Il rispetto dei patti innanzitutto. Sì perché dal 2013, saldare una fattura in ritardo costerà caro. La puntualità nei pagamenti delle transazioni commerciali sarà, infatti, richiesta, pena la maturazione automatica degli interessi di mora. E questo a partire dal primo gennaio dell’anno in corso.
La norma mira a raggiungere due obiettivi. Da un lato garantire maggiore redditività e competitività alle imprese, dall’altro tentare di risolvere il problema, fortemente sentito da quanti operano con il settore pubblico, del cronico ritardo nei pagamenti da parte dello Stato.
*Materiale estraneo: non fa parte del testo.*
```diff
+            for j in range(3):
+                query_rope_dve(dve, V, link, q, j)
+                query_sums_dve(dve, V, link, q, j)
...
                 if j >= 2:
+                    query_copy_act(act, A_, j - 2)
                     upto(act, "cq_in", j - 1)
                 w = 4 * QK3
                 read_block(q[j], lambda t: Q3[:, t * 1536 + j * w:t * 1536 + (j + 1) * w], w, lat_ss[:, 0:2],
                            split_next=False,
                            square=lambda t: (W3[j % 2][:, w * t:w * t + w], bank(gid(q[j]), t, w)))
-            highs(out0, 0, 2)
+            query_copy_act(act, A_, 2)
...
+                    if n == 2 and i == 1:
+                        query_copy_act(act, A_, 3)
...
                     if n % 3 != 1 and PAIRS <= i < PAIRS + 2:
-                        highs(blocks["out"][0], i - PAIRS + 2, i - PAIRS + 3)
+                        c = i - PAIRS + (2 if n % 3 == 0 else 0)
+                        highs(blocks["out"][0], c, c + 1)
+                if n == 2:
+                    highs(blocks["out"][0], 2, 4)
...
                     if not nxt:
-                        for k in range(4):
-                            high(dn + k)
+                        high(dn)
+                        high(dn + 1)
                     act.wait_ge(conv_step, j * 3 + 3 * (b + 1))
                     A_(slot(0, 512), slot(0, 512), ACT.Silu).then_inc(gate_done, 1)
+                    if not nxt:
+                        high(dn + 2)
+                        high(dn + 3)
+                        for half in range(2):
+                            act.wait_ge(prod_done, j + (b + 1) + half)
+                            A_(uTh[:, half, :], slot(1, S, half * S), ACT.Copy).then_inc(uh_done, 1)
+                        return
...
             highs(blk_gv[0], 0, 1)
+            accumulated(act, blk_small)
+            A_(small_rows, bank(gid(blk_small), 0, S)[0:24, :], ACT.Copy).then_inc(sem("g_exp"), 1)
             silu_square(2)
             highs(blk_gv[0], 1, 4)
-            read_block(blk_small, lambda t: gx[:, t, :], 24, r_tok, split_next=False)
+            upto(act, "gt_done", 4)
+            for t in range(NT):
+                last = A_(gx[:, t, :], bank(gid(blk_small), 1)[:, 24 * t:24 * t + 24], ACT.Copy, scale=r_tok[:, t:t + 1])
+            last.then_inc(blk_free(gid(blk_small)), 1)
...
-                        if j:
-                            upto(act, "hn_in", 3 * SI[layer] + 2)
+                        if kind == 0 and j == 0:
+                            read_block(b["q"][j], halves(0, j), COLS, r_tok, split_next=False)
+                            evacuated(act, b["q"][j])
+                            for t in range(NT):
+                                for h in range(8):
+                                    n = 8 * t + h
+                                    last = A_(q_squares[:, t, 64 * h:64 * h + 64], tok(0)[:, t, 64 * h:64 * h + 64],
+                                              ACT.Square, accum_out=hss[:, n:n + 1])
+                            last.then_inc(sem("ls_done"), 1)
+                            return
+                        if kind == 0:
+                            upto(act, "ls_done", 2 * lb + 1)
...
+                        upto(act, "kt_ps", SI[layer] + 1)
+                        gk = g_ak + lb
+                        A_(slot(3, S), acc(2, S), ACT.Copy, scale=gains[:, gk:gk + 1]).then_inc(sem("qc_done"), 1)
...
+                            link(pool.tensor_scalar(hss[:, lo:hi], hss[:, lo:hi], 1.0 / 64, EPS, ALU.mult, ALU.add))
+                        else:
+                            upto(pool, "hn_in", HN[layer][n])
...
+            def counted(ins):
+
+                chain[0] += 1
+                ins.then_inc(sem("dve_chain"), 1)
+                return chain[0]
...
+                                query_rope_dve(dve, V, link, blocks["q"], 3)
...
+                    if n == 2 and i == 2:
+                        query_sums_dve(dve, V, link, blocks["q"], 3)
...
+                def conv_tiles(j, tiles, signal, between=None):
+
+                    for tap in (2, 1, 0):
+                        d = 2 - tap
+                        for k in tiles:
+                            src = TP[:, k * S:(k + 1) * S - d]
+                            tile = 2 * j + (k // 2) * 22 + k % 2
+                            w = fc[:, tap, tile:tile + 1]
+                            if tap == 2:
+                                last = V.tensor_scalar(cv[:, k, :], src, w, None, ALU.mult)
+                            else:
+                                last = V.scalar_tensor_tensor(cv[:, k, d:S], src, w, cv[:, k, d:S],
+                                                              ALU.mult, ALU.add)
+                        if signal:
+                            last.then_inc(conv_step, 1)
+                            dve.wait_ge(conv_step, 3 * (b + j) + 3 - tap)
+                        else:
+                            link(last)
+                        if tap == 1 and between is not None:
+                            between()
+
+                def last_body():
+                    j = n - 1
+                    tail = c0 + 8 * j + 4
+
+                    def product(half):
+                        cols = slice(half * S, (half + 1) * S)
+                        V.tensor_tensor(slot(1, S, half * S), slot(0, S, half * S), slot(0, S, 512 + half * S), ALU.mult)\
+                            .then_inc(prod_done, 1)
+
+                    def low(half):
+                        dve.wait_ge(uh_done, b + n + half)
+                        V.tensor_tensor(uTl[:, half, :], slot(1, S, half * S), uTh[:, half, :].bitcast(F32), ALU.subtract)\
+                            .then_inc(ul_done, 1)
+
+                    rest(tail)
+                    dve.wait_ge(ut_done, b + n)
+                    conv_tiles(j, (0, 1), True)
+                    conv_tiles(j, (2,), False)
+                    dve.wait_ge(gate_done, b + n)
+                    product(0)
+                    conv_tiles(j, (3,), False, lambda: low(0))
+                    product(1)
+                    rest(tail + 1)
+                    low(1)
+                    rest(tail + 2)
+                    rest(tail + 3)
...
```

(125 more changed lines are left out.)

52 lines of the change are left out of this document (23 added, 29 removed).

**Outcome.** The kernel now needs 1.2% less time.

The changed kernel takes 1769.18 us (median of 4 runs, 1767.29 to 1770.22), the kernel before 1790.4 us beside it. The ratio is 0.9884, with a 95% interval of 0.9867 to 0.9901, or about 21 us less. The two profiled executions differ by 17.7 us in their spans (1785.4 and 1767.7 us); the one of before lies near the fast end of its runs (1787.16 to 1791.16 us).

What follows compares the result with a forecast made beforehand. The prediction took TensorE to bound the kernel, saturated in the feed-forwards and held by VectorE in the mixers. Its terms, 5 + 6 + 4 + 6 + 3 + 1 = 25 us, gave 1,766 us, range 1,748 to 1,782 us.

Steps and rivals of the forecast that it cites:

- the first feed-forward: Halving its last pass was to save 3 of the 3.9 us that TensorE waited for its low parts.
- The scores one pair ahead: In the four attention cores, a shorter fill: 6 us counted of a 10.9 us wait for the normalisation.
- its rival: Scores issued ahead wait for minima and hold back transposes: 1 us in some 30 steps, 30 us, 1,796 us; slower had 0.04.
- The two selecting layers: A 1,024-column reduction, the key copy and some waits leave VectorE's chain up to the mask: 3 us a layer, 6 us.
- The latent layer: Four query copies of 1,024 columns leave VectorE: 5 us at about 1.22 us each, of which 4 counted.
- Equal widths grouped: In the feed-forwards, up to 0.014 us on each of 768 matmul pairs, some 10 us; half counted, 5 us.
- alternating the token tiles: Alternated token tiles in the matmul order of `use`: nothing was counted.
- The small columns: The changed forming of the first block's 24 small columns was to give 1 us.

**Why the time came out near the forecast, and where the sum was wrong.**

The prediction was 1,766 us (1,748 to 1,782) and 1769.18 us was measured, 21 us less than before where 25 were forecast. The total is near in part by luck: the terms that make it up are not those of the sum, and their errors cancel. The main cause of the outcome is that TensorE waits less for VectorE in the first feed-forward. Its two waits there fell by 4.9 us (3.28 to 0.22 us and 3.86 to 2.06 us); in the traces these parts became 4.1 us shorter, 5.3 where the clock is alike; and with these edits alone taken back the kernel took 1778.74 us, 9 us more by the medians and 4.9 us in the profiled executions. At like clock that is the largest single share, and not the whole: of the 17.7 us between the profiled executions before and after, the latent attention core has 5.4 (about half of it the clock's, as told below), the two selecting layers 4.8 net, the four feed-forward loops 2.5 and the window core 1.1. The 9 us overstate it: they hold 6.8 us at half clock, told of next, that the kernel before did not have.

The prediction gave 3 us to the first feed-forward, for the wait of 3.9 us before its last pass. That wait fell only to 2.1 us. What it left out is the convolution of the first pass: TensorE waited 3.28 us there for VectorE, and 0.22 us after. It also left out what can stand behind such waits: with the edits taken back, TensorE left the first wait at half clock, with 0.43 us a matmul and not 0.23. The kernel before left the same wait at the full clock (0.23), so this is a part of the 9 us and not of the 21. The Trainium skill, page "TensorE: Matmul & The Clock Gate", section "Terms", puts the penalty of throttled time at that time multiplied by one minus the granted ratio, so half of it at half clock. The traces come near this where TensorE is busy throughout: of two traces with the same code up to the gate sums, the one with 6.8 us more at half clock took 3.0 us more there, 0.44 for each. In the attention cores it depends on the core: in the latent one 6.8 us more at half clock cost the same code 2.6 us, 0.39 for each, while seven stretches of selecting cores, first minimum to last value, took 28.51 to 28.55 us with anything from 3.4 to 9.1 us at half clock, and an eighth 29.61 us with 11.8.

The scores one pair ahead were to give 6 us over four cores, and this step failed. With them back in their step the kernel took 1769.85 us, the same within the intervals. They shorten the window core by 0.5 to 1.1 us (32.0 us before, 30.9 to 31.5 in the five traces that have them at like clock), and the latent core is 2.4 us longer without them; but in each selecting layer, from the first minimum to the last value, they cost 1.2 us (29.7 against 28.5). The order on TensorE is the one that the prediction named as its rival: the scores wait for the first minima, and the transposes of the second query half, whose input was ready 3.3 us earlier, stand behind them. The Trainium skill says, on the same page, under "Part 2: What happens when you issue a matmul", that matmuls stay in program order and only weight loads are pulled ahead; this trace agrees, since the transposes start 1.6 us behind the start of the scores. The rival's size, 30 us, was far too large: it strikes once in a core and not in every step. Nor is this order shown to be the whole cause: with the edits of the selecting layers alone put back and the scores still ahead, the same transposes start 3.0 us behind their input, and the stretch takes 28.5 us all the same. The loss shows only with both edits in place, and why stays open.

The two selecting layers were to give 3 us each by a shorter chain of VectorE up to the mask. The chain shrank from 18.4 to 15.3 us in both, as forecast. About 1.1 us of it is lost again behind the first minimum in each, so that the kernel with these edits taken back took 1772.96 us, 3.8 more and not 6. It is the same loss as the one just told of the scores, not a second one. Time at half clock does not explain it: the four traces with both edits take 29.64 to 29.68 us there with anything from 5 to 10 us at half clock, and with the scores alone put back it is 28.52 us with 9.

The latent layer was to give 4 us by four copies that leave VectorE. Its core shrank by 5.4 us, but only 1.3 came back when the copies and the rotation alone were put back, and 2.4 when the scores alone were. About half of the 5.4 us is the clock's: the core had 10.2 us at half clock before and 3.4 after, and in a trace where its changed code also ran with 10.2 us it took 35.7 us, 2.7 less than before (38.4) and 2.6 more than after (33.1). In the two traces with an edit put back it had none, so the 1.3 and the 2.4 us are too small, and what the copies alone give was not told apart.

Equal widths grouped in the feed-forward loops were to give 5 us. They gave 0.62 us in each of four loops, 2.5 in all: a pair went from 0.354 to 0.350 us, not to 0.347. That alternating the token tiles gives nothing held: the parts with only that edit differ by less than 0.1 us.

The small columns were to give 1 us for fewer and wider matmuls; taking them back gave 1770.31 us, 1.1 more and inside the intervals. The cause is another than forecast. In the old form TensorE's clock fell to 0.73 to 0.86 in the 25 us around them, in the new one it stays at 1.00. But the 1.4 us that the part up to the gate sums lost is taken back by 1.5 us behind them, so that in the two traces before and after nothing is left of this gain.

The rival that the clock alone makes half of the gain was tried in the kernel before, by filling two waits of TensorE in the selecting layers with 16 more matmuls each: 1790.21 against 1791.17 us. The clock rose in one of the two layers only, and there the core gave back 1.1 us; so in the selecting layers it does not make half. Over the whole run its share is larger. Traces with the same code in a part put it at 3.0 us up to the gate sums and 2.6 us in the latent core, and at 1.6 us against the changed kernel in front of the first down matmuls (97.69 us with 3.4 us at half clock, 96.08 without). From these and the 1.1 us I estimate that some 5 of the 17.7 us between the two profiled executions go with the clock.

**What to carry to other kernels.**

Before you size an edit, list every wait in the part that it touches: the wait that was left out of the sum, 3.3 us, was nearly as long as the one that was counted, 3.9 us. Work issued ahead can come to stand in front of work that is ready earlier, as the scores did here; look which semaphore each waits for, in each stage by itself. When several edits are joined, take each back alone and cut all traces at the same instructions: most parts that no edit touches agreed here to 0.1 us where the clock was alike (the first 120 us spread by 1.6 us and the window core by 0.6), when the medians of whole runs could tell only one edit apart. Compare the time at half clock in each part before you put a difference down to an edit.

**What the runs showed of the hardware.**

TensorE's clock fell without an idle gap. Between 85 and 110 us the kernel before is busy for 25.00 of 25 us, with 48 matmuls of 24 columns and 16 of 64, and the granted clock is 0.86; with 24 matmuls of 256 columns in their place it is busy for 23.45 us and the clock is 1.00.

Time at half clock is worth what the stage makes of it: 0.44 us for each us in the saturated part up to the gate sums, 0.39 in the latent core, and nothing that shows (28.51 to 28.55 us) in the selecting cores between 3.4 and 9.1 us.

In particolare, il termine massimo previsto dal decreto per saldare il sospeso viene fissato, per tutti i soggetti, in 30 giorni dal ricevimento della fattura o, qualora la data di ricezione del documento da parte del debitore sia anteriore all’adempimento della relativa prestazione, dal giorno di ricevimento delle merci o della prestazione dei servizi. Il limite è elevabile a 60 giorni nelle operazioni commerciali in cui il debitore risulta essere una pubblica amministrazione, questo, però, previo accordo scritto dalle parti, possibile solo quando ciò sia giustificato dalla natura e dall’oggetto del contratto, nonché dalle circostanze esistenti al momento della sua conclusione.
Il limite temporale di 60 giorni diventa invece automatico nei rapporti fra fornitori e aziende pubbliche sanitarie.
Non occorre tralasciare, infine, l’aspetto formale dei contratti, le cui clausole dovranno essere modificate per essere in linea con la nuova, più rigida, disciplina.